With gratitude for all your work,
That’s awesome man. I know that you are going to have some amazing success stories to tell this year and beyond. You get it and you are on the right path.
There are so many great things I could point out about your comment, but I will just say this: Guys if you are reading my replies here, stop for a moment and read John’s comment. That is a man who is on the path to an amazing life with women.
Good stuff John. I look forward to hearing about your success with women!
Funny enough I was updating my goals for 2015 on 1st January and improving my skills with dating and women is one for this year.
I would have to choose (undecided) on voting, if want to go for many women or just a girlfriend right now as I didn’t do anything regarding my skills or relationship status last year and due to many challenges then.
Preferably want my own place first but may have to bite the bullet and just go meeting women first but it is something I want get started this time.

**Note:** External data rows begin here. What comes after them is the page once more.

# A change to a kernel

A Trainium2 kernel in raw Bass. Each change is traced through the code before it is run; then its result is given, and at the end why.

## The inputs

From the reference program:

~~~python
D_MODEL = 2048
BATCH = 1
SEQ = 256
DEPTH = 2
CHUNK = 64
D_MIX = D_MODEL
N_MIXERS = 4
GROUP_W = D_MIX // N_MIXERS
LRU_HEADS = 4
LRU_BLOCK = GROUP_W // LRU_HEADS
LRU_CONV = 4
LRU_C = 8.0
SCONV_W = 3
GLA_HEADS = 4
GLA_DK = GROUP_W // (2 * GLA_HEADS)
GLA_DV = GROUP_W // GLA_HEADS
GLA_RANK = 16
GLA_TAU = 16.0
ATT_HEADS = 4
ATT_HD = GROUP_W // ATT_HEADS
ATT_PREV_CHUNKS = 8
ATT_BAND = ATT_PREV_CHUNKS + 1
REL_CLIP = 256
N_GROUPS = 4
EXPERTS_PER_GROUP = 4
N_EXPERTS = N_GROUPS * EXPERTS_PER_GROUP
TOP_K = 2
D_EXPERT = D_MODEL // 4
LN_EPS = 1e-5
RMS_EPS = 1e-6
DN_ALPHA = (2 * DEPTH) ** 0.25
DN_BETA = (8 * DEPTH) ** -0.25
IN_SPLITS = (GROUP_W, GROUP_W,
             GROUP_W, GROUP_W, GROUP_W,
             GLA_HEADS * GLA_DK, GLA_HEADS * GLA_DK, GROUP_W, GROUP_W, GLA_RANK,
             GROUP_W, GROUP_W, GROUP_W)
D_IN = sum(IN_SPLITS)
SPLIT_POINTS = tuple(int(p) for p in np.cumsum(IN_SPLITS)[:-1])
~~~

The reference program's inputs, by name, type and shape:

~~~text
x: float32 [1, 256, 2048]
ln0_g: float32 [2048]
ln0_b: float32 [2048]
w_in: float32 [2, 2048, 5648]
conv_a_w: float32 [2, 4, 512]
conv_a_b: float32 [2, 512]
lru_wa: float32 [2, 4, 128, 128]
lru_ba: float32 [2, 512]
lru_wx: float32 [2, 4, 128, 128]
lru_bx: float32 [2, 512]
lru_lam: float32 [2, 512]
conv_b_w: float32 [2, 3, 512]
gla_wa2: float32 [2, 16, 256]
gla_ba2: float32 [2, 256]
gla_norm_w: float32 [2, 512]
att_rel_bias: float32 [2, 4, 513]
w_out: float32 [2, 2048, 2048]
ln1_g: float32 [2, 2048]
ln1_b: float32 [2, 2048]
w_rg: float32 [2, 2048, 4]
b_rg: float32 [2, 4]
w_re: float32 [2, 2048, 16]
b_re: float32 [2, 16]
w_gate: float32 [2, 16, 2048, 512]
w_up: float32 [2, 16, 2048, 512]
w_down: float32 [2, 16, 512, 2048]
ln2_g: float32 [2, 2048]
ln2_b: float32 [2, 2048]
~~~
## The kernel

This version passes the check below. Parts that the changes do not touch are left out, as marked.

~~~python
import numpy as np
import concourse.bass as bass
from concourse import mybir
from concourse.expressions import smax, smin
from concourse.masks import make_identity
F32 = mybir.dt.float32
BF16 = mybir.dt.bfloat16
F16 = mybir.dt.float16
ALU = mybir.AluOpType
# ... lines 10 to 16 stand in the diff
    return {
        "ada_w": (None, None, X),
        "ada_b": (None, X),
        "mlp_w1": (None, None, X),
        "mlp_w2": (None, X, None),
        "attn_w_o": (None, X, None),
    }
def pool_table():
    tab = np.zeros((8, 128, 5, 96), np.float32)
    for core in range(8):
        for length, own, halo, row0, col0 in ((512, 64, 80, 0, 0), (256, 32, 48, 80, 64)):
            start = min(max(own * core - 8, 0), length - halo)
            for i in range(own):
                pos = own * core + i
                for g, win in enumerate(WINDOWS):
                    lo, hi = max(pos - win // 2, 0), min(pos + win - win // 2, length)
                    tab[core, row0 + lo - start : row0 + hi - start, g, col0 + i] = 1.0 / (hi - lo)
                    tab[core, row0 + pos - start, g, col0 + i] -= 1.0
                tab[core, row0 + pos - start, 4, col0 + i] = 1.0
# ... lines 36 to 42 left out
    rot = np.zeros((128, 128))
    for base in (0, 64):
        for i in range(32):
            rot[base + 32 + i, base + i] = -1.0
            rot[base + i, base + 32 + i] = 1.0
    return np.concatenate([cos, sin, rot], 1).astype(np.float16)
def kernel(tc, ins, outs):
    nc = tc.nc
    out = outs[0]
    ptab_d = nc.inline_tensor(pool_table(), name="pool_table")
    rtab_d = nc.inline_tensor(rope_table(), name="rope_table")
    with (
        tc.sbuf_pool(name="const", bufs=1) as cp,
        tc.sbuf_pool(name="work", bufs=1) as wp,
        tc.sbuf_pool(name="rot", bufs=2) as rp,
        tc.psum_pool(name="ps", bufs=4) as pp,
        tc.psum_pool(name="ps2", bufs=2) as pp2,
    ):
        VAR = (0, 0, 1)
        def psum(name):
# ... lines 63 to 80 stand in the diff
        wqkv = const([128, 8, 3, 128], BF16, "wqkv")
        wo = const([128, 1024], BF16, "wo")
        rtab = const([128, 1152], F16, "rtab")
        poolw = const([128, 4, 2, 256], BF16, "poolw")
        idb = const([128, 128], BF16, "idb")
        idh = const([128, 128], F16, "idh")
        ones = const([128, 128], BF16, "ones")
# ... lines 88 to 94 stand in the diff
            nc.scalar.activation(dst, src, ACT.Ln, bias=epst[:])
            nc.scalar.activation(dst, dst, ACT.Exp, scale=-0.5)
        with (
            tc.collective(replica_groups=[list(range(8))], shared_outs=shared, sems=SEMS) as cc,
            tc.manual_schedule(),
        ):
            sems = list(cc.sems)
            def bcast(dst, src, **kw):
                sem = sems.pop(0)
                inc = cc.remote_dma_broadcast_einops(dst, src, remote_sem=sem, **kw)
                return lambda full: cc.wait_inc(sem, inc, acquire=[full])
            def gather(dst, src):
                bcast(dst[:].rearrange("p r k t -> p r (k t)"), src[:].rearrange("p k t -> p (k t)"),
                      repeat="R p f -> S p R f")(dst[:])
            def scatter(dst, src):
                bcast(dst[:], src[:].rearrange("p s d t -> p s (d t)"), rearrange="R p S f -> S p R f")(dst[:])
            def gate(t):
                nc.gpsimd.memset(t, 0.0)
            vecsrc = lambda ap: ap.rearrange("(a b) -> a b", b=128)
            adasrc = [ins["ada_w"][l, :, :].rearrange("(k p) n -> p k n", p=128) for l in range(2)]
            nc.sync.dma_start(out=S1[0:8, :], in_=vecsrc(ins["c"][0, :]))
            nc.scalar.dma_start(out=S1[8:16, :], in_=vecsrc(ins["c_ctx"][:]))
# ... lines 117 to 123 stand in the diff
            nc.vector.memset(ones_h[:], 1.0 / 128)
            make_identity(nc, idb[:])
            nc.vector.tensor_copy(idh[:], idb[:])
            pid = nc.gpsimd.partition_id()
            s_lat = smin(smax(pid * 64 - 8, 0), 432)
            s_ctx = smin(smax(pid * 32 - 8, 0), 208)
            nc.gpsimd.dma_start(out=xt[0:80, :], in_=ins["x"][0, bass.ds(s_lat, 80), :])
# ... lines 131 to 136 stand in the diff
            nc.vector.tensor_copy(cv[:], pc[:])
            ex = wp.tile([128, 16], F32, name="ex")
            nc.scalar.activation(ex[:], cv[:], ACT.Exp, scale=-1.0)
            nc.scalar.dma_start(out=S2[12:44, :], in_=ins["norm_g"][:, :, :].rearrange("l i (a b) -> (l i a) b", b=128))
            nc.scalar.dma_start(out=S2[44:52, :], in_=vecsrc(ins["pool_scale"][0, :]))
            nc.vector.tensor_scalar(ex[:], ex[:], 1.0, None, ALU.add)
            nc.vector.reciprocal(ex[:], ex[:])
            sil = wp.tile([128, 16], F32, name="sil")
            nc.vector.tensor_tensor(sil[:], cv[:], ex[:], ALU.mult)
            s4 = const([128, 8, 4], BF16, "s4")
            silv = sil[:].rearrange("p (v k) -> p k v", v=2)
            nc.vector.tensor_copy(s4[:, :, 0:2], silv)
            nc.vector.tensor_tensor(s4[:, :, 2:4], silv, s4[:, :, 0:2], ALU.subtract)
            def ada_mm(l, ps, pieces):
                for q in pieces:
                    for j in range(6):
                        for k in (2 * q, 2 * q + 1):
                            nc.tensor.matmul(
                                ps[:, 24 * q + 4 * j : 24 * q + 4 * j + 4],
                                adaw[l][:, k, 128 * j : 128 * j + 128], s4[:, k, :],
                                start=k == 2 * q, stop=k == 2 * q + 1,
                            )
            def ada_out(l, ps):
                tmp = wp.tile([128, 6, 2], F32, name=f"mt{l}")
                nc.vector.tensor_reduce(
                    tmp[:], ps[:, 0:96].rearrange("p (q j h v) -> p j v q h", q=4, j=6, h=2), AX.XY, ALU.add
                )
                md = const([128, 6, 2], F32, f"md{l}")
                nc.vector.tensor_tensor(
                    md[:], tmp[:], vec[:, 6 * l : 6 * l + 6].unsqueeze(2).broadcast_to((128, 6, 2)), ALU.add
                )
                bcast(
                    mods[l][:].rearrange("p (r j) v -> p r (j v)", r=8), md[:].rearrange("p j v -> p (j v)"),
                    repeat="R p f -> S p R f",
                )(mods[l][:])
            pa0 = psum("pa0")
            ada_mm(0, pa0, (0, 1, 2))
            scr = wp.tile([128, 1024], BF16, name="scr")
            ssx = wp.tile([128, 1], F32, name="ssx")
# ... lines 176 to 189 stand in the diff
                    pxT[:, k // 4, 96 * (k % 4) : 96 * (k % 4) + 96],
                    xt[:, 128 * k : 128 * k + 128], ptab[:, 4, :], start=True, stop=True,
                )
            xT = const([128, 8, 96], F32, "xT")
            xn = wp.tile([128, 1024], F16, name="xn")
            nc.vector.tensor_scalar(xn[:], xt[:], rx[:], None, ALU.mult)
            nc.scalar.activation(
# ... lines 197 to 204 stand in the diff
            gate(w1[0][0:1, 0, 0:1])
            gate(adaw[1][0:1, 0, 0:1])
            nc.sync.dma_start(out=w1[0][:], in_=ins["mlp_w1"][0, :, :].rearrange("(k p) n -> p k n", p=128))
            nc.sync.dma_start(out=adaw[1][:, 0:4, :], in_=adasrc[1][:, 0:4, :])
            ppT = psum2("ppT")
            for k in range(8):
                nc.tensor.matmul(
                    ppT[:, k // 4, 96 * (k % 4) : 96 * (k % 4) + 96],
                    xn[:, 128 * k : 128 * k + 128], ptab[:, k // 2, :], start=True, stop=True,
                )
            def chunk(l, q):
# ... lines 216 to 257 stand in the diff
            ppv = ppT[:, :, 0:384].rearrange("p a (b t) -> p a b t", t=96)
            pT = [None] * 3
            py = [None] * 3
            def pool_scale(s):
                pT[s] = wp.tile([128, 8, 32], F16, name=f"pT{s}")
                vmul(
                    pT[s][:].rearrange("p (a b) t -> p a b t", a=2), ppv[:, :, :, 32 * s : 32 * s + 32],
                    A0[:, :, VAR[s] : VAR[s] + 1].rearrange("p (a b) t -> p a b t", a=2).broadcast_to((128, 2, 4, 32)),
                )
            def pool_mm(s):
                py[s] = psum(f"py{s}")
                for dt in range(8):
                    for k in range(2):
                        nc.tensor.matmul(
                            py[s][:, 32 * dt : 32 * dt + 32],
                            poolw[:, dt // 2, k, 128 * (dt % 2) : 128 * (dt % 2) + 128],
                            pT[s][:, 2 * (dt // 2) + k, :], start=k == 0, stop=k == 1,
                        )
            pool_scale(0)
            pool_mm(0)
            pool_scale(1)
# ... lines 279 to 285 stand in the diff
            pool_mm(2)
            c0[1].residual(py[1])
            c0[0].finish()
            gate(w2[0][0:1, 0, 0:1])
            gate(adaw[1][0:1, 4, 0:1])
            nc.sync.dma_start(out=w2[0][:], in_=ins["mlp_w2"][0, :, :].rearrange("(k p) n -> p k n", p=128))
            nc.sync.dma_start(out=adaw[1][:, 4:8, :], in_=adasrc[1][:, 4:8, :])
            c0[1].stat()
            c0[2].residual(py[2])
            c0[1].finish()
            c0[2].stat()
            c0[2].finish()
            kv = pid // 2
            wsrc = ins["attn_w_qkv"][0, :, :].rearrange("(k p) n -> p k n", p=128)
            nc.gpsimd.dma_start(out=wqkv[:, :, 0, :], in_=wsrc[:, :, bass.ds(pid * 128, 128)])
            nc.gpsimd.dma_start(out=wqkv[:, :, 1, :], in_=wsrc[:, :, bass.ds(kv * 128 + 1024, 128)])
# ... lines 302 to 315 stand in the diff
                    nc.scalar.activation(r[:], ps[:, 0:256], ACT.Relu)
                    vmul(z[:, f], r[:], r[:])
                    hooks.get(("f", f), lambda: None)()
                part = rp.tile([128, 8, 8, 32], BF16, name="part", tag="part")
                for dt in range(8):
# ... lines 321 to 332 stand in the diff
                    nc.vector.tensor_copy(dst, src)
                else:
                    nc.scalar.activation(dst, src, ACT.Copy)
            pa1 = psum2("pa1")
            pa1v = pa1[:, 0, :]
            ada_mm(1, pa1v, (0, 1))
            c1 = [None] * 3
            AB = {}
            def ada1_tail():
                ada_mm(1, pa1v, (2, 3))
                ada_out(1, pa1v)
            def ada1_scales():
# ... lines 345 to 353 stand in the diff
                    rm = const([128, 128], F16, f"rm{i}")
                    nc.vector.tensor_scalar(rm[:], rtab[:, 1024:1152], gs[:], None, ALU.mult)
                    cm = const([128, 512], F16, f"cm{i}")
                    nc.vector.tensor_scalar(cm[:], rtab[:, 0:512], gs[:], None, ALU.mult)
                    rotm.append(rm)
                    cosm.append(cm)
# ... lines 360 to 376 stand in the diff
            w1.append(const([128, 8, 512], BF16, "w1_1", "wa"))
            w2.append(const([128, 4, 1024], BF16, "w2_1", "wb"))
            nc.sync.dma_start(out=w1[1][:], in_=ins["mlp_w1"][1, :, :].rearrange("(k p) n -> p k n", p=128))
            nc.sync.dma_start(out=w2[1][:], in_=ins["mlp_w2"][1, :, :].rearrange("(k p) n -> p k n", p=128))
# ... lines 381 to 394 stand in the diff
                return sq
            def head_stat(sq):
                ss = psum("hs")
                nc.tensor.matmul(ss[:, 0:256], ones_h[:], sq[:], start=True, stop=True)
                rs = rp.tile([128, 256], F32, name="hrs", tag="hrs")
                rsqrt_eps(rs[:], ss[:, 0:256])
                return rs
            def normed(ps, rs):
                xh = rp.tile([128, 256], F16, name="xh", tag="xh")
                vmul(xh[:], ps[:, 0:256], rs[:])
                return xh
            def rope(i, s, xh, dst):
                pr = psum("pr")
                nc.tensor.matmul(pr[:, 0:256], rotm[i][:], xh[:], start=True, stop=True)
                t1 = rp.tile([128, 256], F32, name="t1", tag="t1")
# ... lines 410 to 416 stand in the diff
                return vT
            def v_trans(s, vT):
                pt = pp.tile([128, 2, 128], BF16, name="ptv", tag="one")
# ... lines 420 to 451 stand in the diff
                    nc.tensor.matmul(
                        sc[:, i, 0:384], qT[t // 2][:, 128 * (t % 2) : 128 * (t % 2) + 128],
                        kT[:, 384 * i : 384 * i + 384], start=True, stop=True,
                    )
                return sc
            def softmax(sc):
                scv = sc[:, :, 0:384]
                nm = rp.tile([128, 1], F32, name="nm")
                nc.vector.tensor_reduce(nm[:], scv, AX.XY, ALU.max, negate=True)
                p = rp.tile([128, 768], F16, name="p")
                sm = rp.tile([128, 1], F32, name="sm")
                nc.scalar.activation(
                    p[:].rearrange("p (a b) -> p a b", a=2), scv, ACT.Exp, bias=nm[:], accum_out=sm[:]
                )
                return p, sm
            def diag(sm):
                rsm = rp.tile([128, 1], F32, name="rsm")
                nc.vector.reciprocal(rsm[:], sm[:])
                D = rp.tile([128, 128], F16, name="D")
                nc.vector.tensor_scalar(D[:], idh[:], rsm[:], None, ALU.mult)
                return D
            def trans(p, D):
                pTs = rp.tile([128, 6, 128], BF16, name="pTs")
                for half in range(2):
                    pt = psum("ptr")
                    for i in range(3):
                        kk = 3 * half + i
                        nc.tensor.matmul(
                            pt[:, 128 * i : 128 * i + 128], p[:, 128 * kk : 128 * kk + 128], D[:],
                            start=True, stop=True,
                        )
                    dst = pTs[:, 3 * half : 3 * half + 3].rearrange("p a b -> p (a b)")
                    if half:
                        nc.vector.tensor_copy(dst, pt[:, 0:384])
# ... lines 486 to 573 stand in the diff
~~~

Please keep the articles and videos coming as always.
Thanks for sharing your thoughts.
There is a big lesson to learn from what you’ve said though: Don’t waste your life thinking that you’re not ready or set up well enough to meet women. Many guys waste their life building up a career or working out in the gym to get ready to be good enough for women.
You are good enough now. Just having that belief in yourself automatically attracts women. If you don’t have the best apartment/house, don’t worry – you don’t have to be perfect to get laid or get a girlfriend. Keep building yourself up throughout life, but don’t sit on the sidelines in the meantime. You are good enough for many women right now.